- [What you should do]: Look below for the lines from the one with "- *Two banks" to the one with "to other kernels.**", and copy exactly those lines, both ends included.

══════

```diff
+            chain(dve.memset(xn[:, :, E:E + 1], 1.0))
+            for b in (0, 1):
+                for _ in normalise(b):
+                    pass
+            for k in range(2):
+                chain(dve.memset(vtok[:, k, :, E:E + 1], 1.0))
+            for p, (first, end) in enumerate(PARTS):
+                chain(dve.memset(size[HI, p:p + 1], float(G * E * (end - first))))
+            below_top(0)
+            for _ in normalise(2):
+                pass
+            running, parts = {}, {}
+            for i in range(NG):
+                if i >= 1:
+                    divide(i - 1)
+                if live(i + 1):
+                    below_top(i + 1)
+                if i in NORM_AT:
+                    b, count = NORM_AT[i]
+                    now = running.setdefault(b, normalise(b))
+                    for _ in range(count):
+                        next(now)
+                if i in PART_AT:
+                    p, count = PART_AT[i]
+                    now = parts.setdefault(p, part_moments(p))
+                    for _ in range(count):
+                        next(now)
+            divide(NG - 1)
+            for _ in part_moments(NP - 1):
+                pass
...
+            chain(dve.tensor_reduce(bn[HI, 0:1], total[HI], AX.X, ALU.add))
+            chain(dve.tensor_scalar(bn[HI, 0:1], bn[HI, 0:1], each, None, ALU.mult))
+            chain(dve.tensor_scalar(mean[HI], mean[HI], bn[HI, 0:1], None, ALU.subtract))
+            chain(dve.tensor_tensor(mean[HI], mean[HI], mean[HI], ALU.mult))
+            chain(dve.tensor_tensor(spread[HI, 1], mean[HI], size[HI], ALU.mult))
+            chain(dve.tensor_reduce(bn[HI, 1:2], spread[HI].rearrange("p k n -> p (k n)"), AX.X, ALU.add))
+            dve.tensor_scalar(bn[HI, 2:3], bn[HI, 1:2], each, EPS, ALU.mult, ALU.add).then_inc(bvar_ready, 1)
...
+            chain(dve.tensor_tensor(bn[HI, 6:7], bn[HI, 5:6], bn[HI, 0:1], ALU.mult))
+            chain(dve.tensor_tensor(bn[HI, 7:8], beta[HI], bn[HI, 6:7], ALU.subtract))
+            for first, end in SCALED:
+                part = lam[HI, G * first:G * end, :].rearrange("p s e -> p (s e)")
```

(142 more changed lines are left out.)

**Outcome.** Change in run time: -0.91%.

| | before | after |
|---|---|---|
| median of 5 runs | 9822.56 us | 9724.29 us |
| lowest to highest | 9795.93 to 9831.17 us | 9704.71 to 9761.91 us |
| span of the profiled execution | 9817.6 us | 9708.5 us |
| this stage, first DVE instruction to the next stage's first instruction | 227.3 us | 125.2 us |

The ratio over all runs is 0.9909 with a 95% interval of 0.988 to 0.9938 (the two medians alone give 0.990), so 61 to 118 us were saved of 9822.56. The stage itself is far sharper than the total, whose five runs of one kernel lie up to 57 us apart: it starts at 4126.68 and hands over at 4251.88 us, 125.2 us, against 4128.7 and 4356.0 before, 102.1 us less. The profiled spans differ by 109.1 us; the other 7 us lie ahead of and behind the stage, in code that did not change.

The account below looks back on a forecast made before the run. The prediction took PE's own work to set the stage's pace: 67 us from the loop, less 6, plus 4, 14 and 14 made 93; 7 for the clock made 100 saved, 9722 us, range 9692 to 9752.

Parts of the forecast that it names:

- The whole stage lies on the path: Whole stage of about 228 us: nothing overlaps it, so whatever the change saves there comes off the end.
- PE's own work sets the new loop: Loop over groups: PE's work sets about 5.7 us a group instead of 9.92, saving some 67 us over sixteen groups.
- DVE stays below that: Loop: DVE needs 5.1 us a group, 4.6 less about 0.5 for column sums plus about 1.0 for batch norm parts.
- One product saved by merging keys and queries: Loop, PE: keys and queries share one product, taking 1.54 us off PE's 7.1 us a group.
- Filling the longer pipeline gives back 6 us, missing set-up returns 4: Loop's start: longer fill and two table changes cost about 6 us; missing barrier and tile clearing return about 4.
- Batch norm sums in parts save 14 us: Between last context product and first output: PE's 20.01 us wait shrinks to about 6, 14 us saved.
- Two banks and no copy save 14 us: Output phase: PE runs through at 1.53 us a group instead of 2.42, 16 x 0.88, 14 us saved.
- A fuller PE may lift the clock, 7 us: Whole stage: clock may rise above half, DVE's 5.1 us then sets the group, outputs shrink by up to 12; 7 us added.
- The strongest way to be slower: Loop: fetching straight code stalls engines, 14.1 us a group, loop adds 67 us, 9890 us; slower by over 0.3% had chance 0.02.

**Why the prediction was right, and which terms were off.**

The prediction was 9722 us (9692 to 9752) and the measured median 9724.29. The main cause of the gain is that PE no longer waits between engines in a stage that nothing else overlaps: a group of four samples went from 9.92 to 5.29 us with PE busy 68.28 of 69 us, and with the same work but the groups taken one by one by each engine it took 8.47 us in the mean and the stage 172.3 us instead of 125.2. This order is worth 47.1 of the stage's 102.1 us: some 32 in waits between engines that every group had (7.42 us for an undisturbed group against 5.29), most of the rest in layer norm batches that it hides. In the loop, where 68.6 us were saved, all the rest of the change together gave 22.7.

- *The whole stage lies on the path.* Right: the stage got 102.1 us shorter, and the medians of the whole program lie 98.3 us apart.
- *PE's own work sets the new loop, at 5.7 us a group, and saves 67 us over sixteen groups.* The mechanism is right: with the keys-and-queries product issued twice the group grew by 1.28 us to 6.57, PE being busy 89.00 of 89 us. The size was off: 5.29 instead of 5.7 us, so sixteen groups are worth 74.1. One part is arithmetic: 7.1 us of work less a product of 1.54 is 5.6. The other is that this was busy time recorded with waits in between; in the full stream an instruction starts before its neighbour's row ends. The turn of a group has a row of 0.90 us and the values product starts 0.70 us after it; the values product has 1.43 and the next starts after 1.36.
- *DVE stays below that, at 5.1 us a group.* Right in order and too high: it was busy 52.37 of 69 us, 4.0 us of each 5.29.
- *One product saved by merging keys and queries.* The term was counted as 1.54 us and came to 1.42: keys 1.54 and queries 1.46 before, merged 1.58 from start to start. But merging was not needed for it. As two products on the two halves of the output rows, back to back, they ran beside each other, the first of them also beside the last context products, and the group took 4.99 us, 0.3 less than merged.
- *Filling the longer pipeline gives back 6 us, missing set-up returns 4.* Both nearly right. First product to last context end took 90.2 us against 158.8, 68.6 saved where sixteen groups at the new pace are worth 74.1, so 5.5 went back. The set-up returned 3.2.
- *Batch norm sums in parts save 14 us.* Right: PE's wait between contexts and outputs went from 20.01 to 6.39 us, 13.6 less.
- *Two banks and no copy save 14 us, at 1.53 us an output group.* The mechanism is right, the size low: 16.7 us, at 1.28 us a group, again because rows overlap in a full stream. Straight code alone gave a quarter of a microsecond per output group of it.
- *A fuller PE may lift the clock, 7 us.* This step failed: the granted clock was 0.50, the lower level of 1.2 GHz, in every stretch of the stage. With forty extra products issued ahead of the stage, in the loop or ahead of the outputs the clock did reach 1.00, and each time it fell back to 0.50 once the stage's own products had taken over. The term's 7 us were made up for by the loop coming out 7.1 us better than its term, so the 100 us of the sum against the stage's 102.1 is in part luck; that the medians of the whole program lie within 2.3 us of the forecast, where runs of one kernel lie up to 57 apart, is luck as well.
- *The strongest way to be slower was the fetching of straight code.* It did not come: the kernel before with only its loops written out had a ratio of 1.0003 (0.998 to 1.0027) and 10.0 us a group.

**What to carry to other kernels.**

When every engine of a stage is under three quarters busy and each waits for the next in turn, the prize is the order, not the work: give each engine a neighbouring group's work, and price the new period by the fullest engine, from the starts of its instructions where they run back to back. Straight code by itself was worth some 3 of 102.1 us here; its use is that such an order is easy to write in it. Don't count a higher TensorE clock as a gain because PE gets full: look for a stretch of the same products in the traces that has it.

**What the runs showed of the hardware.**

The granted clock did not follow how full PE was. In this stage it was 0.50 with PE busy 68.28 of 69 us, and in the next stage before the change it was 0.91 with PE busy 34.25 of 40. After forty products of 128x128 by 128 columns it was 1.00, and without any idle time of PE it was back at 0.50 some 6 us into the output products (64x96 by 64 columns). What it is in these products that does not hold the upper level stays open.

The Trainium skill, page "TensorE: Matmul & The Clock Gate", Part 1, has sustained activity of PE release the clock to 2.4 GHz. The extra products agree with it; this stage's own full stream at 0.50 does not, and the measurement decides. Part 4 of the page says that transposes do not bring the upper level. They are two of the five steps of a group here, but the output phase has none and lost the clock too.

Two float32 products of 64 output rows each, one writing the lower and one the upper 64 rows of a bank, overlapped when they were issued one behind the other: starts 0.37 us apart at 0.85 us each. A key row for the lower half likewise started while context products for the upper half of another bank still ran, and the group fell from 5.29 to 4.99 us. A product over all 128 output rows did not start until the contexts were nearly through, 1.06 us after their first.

══════

- [Written answer]:
- *Two banks and no copy save 14 us, at 1.53 us an output group.* The mechanism is right, the size low: 16.7 us, at 1.28 us a group, again because rows overlap in a full stream. Straight code alone gave a quarter of a microsecond per output group of it.
- *A fuller PE may lift the clock, 7 us.* This step failed: the granted clock was 0.50, the lower level of 1.2 GHz, in every stretch of the stage. With forty extra products issued ahead of the stage, in the loop or ahead of the outputs the clock did reach 1.00, and each time it fell back to 0.50 once the stage's own products had taken over. The term's 7 us were made up for by the loop coming out 7.1 us better than its term, so the 100 us of the sum against the stage's 102.1 is in part luck; that the medians of the whole program lie within 2.3 us of the forecast, where runs of one kernel lie up to 57 apart, is luck as well.
- *The strongest way to be slower was the fetching of straight code.* It did not come: the kernel before with only its loops written out had a ratio of 1.0003 (0.998 to 1.0027) and 10.0 us a group.

**What to carry to other kernels.**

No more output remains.